The UPI article talked about how, as people get older, it is essential that they lower their drinking levels, not increase them. It’s well established that alcohol misuse can exacerbate adverse physical conditions as one ages, hence the need to cut back on drinking.
Not only is binge drinking harmful, but it is particularly dangerous to seniors. When seniors binge drink, it exacerbates already concurrent adverse physical conditions. Furthermore, binge drinking increases the likelihood that senior citizens might adopt new adverse physical conditions.
“By definition, binge drinking means drinking to the point of intoxication. In older adults, that increases risks of falls, other accidents, blackouts, cognitive impairment, depression, and suicide.”
Dr. James Garbutt, the medical director of the Alcohol and Substance Abuse Program at the University of North Carolina at Chapel Hill, commented on the study: “By definition, binge drinking means drinking to the point of intoxication. In older adults, that increases risks of falls, other accidents, blackouts, cognitive impairment, depression, and suicide.”
Dr. Garbutt also talked about how alcohol misuse in seniors makes high blood pressure worse and is a significant factor in the onset of dementia.
How Do We Reduce Senior Alcohol Misuse Statistics?

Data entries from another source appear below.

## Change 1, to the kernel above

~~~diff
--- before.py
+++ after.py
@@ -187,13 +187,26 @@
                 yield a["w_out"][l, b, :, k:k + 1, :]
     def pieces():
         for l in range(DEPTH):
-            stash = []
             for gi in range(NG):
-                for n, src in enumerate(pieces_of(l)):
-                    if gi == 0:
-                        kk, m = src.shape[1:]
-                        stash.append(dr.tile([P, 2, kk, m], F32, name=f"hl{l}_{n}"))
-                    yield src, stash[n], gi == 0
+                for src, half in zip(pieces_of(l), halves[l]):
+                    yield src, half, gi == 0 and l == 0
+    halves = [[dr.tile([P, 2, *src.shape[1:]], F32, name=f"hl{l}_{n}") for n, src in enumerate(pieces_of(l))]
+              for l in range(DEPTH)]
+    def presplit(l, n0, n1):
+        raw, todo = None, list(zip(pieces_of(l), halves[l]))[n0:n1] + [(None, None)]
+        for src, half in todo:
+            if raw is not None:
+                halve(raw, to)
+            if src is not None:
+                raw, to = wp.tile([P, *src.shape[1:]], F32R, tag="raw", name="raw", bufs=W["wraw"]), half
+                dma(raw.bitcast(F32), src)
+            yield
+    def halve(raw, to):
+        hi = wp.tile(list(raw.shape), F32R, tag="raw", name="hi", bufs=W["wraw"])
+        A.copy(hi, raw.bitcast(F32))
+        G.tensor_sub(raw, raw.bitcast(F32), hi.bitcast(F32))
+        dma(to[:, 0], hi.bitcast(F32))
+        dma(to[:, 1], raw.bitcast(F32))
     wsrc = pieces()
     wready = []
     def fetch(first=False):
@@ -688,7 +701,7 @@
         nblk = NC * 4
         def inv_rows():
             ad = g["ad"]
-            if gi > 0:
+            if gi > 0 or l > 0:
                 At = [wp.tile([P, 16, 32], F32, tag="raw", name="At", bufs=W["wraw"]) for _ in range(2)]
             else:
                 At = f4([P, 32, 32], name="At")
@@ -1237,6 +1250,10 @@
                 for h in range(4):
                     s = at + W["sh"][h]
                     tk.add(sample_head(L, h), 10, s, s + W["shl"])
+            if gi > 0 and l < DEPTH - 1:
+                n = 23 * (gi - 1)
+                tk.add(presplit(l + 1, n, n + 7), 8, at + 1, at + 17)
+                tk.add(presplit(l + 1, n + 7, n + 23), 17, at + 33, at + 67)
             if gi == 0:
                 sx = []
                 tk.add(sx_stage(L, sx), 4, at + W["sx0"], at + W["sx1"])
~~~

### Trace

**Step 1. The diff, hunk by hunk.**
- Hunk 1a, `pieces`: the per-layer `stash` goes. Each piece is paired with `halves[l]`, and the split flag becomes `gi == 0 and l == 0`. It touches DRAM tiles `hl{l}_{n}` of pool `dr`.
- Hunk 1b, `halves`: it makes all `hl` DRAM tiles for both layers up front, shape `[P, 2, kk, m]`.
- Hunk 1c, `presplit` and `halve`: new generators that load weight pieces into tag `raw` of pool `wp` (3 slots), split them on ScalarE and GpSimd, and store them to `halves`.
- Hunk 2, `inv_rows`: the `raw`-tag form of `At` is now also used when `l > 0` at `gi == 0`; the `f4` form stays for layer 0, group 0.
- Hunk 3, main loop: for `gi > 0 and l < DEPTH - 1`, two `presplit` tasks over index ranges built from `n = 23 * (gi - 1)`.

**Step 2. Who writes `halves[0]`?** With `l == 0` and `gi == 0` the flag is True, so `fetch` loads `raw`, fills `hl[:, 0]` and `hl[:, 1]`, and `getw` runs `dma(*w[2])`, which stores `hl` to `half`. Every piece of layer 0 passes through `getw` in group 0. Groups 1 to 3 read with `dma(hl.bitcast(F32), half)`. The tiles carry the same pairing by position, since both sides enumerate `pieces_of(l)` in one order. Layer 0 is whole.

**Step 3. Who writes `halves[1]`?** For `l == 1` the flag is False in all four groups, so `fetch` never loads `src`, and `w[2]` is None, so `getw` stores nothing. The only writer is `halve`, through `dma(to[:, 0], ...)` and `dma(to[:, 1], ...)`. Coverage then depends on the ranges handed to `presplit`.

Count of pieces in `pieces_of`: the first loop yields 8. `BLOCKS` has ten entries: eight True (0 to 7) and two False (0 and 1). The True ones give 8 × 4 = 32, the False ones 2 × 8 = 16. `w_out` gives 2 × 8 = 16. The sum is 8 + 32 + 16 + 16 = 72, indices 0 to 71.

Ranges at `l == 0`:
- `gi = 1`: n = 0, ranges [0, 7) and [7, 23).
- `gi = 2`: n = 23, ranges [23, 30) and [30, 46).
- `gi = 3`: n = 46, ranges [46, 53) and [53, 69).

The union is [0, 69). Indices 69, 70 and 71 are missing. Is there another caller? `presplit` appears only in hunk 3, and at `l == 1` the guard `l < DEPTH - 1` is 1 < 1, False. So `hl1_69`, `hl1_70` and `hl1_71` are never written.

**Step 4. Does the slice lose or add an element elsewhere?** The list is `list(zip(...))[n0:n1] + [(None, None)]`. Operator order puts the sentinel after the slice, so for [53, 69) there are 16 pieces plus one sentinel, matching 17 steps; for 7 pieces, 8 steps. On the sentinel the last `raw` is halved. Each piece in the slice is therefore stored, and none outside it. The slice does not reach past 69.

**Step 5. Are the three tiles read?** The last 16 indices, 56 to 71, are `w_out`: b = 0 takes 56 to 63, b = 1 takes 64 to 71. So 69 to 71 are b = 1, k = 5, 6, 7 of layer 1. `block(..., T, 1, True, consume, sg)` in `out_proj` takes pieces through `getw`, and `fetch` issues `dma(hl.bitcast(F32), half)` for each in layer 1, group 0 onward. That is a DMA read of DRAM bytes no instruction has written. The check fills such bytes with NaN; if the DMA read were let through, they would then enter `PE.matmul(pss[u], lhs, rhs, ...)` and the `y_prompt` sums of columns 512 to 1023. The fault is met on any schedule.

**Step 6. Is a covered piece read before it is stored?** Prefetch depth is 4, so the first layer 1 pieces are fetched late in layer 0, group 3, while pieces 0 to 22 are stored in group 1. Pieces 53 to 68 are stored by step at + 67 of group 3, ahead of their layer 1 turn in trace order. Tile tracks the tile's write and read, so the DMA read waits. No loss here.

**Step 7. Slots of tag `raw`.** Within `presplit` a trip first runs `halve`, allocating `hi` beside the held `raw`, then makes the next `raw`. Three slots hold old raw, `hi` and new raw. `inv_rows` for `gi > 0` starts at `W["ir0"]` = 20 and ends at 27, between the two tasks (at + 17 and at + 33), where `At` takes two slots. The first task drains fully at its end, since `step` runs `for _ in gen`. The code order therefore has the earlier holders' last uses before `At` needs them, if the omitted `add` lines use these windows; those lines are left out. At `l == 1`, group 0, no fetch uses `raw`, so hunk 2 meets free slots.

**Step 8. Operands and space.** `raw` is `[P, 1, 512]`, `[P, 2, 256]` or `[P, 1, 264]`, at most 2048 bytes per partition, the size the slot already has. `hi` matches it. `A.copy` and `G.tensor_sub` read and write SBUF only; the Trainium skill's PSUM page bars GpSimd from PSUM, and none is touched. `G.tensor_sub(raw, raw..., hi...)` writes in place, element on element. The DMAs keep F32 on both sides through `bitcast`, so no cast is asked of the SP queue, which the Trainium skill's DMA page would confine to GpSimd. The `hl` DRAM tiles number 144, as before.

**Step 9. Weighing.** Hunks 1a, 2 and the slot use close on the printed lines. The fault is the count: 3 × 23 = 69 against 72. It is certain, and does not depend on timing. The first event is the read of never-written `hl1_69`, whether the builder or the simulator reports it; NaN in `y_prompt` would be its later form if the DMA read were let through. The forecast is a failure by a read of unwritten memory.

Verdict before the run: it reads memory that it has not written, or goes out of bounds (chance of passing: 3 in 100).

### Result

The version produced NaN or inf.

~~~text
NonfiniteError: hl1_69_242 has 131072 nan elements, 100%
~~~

Dr. Garbutt had this to say about reducing the growing problem: “It seems we need to educate older adults about these risks and encourage them that if they are going to drink alcohol, to limit intake to one to two standard drinks and try not to drink daily. Reducing or stopping drinking could be one of the best things they do for their health, and many are surprised at how good they feel.”
And that’s a good start. However, that won’t be enough for those seniors who binge drink to the extent where it becomes a real, chronic problem, where they are already hooked on drinking. For a senior citizen who is binge drinking, the best solution for them is to enter into a residential drug and alcohol addiction treatment center.
When people get older, their bodies become less capable of handling complications and difficulties. That is why it is so crucial that senior citizens seek professional help from residential rehab centers. They need support for the behavioral, psychological, spiritual, and personal reasons and underlying issues that brought them to alcohol misuse in the first place. But they also need the physical help of a residential rehab program to ensure that they can withdraw off of alcohol in a manner that is safe and effective.
If you have an elderly family member or loved one who is struggling with alcohol addiction, do your best to help them get into a residential rehab center. No one should have to struggle with alcohol addiction, no matter their age.